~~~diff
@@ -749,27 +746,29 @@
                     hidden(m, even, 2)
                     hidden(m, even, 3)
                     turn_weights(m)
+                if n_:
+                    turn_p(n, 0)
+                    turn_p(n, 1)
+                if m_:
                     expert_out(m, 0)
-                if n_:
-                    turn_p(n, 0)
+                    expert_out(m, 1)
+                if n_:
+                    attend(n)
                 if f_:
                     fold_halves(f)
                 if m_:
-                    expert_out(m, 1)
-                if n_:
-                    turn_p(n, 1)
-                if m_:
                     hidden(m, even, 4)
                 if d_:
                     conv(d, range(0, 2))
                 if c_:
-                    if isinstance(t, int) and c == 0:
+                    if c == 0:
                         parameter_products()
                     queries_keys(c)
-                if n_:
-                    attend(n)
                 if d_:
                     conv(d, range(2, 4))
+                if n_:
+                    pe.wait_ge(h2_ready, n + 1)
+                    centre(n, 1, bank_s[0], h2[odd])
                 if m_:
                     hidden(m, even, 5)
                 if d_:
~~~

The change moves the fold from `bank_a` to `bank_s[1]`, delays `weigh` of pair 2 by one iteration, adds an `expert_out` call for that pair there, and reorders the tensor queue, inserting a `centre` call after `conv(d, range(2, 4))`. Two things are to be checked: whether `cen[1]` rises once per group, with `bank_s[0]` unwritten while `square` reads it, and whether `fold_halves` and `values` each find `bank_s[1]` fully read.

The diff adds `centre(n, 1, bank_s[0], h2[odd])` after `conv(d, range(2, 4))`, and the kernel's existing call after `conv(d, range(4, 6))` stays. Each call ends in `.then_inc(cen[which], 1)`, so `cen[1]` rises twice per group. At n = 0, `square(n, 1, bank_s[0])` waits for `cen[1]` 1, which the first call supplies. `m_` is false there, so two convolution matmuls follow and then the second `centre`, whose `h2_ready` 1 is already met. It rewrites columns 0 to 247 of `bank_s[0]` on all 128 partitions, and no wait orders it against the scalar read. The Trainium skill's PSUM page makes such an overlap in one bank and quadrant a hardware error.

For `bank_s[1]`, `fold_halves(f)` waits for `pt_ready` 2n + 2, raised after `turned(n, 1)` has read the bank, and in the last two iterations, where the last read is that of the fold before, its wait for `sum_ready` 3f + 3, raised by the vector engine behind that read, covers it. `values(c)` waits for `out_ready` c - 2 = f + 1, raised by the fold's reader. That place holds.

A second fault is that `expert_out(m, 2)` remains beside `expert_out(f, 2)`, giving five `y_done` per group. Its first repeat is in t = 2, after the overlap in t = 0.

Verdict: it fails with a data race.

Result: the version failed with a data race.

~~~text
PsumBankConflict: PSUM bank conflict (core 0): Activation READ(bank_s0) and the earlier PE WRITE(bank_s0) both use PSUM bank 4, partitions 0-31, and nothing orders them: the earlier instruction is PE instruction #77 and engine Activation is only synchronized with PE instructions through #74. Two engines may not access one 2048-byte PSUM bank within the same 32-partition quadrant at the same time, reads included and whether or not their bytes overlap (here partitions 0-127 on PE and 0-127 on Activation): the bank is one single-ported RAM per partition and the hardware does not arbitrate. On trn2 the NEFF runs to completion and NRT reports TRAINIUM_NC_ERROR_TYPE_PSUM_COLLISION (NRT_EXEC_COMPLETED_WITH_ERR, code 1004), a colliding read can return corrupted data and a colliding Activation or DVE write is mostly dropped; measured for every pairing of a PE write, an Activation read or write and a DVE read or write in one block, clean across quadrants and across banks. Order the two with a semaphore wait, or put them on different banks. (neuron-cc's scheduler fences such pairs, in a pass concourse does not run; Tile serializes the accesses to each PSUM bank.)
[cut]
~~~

------------------------------------

**WHAT IS BEING ASKED**
Return every line in the listing that contains the word "values".

**EXERCISE SOLUTION**
The change moves the fold from `bank_a` to `bank_s[1]`, delays `weigh` of pair 2 by one iteration, adds an `expert_out` call for that pair there, and reorders the tensor queue, inserting a `centre` call after `conv(d, range(2, 4))`. Two things are to be checked: whether `cen[1]` rises once per group, with `bank_s[0]` unwritten while `square` reads it, and whether `fold_halves` and `values` each find `bank_s[1]` fully read.
For `bank_s[1]`, `fold_halves(f)` waits for `pt_ready` 2n + 2, raised after `turned(n, 1)` has read the bank, and in the last two iterations, where the last read is that of the fold before, its wait for `sum_ready` 3f + 3, raised by the vector engine behind that read, covers it. `values(c)` waits for `out_ready` c - 2 = f + 1, raised by the fold's reader. That place holds.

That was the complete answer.